» BRIEF
With both ends included, transcribe exactly the records below from their first line to the line that contains "### What the runs showed of the hardware".

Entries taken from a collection
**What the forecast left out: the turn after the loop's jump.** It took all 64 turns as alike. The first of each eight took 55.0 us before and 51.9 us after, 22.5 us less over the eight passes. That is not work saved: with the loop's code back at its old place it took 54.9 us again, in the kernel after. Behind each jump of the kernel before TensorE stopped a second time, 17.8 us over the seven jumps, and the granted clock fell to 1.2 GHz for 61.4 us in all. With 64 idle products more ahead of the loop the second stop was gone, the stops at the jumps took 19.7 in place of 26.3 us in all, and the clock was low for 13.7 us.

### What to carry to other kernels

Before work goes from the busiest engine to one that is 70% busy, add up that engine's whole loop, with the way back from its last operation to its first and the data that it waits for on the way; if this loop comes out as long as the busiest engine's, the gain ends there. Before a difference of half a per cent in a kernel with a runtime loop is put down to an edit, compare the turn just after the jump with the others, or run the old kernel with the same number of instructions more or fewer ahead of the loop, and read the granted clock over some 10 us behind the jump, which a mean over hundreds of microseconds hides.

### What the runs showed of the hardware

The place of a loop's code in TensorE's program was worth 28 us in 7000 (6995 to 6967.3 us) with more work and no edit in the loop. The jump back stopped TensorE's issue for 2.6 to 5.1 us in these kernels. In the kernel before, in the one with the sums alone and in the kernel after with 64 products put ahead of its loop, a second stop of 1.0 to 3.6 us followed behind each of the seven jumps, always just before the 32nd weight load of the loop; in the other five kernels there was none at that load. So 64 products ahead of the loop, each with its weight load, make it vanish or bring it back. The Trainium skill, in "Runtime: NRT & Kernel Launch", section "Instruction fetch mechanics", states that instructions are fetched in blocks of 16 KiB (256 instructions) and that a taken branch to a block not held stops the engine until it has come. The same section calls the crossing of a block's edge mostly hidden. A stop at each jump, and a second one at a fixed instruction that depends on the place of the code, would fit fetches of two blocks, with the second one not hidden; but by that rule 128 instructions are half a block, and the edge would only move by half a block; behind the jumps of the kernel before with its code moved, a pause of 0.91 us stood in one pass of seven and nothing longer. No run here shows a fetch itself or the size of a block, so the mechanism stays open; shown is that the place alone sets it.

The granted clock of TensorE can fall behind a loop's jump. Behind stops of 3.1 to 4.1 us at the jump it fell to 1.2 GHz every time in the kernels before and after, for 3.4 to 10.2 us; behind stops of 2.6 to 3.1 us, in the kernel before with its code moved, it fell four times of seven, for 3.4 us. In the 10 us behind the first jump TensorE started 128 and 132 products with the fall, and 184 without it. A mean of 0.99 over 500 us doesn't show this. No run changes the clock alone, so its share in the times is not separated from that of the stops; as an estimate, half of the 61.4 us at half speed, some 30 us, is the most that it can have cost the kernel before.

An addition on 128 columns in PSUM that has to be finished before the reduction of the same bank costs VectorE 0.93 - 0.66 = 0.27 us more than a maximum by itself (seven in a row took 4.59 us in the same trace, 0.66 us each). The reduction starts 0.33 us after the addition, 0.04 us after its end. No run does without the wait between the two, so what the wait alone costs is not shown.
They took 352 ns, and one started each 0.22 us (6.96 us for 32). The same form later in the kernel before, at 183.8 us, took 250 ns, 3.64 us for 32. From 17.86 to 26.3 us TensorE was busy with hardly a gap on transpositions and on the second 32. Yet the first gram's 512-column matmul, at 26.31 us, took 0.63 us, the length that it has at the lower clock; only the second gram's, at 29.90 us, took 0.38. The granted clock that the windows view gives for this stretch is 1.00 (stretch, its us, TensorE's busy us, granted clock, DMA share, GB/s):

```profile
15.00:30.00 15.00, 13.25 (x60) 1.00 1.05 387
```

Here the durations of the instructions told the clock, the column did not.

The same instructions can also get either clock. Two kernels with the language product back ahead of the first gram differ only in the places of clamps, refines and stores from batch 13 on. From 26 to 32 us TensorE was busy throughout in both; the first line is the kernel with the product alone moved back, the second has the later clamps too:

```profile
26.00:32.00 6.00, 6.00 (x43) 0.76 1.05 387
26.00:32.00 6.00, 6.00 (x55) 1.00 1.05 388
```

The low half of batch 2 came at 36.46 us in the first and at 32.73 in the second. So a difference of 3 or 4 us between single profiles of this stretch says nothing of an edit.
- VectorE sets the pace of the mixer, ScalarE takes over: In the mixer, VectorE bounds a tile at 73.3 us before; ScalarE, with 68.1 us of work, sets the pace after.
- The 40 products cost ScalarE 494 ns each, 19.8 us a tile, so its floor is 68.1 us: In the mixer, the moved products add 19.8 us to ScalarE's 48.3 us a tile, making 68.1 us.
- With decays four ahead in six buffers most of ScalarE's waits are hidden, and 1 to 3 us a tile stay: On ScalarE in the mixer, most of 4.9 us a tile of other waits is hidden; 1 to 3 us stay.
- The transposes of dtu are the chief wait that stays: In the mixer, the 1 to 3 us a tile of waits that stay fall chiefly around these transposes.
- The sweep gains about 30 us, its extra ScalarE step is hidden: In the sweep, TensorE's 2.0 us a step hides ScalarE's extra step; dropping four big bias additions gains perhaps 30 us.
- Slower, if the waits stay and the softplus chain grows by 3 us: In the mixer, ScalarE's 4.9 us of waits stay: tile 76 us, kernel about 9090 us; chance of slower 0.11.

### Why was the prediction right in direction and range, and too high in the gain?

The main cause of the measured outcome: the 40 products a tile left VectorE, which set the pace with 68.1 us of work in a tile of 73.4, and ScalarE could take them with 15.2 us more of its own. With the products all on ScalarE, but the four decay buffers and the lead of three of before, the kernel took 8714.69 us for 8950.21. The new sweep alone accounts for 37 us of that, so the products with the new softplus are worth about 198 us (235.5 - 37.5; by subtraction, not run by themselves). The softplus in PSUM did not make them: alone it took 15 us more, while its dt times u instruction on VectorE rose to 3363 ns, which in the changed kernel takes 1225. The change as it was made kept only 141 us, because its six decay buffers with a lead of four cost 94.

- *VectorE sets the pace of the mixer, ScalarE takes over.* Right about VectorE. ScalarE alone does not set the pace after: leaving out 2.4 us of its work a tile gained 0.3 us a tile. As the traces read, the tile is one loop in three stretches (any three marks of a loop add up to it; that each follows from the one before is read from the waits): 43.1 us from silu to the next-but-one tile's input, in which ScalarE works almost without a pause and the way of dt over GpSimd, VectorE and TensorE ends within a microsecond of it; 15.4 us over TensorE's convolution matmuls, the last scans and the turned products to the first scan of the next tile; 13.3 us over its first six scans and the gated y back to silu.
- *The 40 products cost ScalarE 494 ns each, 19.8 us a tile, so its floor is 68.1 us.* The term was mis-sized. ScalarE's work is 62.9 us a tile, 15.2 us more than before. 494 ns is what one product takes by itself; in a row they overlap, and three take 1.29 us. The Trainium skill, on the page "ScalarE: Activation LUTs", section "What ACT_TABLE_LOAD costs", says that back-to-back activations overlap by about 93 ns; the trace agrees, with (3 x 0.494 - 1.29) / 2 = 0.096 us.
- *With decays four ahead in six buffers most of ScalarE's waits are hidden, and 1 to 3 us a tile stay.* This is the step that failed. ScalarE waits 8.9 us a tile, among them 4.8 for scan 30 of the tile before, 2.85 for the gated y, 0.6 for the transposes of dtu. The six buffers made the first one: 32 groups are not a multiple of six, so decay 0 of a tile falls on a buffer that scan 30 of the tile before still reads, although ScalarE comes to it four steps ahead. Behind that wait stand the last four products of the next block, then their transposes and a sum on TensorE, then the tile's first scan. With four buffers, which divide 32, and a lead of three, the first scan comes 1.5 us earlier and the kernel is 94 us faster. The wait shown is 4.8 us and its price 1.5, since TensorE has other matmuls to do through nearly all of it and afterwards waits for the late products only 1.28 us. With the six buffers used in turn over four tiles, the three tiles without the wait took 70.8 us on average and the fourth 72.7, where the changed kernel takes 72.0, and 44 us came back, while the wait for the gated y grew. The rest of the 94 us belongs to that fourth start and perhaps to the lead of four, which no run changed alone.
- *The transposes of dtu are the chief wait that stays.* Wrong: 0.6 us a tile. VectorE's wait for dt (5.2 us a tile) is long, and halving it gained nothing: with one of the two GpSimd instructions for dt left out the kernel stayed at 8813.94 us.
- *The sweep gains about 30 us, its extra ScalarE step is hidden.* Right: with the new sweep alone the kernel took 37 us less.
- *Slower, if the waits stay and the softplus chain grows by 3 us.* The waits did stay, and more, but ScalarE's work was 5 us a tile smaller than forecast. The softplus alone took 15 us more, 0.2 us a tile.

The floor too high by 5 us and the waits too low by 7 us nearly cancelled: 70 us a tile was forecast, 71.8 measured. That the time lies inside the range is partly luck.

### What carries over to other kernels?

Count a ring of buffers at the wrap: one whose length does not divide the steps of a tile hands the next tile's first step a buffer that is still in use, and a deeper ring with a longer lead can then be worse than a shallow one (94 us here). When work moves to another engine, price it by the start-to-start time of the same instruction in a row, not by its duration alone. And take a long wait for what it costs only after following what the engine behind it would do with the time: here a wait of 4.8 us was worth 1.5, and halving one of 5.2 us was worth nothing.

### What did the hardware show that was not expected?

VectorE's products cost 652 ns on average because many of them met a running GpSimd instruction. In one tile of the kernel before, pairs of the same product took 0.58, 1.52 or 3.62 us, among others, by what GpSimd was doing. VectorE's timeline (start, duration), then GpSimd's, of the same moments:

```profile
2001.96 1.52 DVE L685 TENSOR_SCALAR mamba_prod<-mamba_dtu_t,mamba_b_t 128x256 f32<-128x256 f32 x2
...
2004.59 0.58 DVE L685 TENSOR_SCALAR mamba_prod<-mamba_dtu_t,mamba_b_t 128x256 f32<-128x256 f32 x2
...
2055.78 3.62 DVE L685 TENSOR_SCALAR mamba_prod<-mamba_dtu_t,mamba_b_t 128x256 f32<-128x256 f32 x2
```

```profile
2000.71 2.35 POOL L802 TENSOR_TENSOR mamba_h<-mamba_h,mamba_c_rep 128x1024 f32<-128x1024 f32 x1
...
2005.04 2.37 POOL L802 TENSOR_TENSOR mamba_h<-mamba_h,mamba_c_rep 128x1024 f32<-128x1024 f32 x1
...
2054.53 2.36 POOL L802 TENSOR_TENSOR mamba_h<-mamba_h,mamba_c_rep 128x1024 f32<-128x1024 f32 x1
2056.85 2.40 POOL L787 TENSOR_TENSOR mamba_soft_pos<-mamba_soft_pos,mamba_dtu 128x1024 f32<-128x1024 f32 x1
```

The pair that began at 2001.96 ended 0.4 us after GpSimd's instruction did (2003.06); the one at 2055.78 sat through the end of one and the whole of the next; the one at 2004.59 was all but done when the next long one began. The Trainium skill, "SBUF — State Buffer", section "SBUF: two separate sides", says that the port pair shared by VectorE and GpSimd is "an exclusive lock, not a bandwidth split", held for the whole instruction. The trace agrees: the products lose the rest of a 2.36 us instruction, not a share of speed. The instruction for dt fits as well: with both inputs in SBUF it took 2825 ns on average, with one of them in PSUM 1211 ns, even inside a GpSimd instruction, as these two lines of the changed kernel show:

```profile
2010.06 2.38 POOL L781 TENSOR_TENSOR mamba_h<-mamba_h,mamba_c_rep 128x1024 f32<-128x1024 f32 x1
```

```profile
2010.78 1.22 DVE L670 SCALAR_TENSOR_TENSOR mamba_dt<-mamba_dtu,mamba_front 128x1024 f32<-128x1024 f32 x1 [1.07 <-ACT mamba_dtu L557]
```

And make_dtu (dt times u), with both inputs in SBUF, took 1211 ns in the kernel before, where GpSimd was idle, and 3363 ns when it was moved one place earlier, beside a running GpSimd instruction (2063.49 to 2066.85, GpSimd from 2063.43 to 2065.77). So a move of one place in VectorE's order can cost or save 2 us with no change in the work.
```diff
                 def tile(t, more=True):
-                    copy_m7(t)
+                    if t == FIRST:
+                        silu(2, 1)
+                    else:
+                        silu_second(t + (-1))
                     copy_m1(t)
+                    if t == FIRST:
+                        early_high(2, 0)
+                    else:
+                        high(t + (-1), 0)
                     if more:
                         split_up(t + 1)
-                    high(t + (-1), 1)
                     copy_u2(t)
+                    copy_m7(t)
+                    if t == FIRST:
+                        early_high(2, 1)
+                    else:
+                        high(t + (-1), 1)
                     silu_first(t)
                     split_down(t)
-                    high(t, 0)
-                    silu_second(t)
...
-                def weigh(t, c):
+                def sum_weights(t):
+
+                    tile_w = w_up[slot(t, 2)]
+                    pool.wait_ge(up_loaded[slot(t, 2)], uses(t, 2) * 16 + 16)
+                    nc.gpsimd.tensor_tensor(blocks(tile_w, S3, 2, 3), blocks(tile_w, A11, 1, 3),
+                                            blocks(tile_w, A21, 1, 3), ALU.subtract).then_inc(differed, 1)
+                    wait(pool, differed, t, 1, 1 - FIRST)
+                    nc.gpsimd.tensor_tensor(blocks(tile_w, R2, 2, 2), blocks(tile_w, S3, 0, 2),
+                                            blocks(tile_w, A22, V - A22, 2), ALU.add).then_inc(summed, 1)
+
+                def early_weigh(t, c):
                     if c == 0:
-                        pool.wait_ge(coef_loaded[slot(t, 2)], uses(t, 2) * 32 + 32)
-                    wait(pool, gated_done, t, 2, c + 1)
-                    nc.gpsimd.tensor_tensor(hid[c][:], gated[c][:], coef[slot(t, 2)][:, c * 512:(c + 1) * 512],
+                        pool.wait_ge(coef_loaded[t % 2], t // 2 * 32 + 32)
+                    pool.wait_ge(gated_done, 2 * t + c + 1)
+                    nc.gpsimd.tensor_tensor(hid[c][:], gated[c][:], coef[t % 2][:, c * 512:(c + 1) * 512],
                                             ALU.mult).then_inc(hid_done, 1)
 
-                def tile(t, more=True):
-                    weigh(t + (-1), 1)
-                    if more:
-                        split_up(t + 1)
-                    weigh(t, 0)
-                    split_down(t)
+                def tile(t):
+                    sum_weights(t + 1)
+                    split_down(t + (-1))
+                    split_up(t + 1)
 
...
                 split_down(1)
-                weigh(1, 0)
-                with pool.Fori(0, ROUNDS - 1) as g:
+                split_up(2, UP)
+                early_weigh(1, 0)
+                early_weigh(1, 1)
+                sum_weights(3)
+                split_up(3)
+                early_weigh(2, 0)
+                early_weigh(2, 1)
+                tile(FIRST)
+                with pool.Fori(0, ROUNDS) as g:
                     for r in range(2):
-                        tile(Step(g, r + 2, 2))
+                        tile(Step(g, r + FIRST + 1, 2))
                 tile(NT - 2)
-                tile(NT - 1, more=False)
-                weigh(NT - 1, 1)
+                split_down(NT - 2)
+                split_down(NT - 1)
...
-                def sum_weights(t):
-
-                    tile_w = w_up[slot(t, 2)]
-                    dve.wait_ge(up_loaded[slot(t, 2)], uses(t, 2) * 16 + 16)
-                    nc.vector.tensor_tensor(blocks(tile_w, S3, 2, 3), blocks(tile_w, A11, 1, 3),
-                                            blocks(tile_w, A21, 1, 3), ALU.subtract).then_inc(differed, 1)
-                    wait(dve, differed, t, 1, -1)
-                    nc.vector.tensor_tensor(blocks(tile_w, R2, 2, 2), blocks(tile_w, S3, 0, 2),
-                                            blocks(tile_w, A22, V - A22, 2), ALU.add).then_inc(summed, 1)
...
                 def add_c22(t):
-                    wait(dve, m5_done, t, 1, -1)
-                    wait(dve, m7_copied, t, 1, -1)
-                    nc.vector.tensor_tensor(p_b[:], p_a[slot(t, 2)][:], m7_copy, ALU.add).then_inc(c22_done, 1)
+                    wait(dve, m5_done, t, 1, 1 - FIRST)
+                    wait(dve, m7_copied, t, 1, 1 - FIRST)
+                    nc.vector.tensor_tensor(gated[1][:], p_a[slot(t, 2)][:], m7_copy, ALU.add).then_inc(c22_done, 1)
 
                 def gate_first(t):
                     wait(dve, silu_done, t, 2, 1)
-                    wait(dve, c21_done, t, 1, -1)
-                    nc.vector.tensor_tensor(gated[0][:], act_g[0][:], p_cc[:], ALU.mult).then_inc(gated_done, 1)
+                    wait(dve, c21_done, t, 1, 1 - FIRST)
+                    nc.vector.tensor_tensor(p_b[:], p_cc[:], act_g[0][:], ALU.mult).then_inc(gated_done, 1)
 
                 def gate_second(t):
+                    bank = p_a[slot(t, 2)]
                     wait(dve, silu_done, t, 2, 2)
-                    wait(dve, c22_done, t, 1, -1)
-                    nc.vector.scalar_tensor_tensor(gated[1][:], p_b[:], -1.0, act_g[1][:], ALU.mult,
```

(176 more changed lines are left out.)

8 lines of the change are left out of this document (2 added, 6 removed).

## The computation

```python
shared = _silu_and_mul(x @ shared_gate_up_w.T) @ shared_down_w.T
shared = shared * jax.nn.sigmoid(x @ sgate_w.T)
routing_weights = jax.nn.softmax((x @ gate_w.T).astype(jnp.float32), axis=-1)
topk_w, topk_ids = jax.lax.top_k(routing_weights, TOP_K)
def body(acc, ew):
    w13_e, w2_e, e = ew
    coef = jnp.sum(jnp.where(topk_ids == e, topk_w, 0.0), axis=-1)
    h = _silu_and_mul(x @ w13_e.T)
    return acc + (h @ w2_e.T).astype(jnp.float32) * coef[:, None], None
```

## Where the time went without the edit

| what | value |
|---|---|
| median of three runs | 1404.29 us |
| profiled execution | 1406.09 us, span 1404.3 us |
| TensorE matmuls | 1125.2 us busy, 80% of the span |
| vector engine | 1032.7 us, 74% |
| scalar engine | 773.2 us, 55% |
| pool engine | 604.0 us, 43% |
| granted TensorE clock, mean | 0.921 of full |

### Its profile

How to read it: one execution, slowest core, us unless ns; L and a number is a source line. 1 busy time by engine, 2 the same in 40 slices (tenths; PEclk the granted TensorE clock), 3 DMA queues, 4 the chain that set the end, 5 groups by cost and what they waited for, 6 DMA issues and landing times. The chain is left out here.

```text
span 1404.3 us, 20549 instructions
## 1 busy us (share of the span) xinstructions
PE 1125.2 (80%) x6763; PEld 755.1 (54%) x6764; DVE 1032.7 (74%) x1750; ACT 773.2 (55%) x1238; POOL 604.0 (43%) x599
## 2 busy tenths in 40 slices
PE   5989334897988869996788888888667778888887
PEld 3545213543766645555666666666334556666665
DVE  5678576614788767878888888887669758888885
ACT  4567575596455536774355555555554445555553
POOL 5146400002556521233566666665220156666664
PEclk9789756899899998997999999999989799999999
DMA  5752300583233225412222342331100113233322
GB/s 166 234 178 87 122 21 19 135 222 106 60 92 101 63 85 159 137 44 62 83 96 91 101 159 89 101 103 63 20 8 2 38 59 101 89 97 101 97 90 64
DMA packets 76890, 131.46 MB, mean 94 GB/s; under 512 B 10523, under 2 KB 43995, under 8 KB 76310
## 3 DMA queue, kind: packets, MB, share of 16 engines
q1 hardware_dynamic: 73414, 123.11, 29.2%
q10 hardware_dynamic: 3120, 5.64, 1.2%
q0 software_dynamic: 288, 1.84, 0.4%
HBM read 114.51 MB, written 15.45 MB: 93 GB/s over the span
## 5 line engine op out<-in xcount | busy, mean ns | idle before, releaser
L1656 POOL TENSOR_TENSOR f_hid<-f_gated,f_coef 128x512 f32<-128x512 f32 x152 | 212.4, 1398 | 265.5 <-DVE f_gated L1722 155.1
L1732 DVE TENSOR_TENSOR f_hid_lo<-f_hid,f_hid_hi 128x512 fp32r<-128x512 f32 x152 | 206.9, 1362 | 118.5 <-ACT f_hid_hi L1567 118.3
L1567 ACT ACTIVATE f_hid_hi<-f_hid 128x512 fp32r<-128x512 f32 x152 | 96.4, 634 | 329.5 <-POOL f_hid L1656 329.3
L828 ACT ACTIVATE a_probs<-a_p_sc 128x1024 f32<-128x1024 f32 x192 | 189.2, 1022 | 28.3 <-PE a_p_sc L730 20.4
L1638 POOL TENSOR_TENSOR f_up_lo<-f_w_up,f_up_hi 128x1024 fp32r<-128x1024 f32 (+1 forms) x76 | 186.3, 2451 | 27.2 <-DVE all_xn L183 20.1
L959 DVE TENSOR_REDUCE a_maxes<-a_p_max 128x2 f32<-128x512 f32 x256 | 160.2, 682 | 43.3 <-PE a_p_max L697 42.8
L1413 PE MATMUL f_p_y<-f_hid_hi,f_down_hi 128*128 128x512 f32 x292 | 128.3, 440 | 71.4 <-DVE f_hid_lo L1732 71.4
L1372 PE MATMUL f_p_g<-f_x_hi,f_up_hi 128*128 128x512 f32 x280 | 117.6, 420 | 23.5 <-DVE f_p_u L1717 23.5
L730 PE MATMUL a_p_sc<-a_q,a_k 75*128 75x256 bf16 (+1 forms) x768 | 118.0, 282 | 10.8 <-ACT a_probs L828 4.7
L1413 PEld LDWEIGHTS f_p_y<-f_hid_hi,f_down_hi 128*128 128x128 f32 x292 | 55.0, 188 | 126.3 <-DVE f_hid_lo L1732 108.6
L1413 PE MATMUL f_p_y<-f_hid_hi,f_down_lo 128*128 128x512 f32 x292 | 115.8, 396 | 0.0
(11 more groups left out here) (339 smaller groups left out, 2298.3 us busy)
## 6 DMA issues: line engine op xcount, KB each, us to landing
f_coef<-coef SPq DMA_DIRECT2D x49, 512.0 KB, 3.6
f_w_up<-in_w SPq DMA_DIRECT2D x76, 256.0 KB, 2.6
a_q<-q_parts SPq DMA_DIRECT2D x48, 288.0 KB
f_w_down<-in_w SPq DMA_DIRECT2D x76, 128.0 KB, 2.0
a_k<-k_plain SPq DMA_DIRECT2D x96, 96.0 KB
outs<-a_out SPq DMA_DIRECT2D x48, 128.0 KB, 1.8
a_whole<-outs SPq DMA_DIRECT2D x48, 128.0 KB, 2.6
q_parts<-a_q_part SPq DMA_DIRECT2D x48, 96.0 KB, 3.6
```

» RESULT
**What the forecast left out: the turn after the loop's jump.** It took all 64 turns as alike. The first of each eight took 55.0 us before and 51.9 us after, 22.5 us less over the eight passes. That is not work saved: with the loop's code back at its old place it took 54.9 us again, in the kernel after. Behind each jump of the kernel before TensorE stopped a second time, 17.8 us over the seven jumps, and the granted clock fell to 1.2 GHz for 61.4 us in all. With 64 idle products more ahead of the loop the second stop was gone, the stops at the jumps took 19.7 in place of 26.3 us in all, and the clock was low for 13.7 us.

### What to carry to other kernels

Before work goes from the busiest engine to one that is 70% busy, add up that engine's whole loop, with the way back from its last operation to its first and the data that it waits for on the way; if this loop comes out as long as the busiest engine's, the gain ends there. Before a difference of half a per cent in a kernel with a runtime loop is put down to an edit, compare the turn just after the jump with the others, or run the old kernel with the same number of instructions more or fewer ahead of the loop, and read the granted clock over some 10 us behind the jump, which a mean over hundreds of microseconds hides.

### What the runs showed of the hardware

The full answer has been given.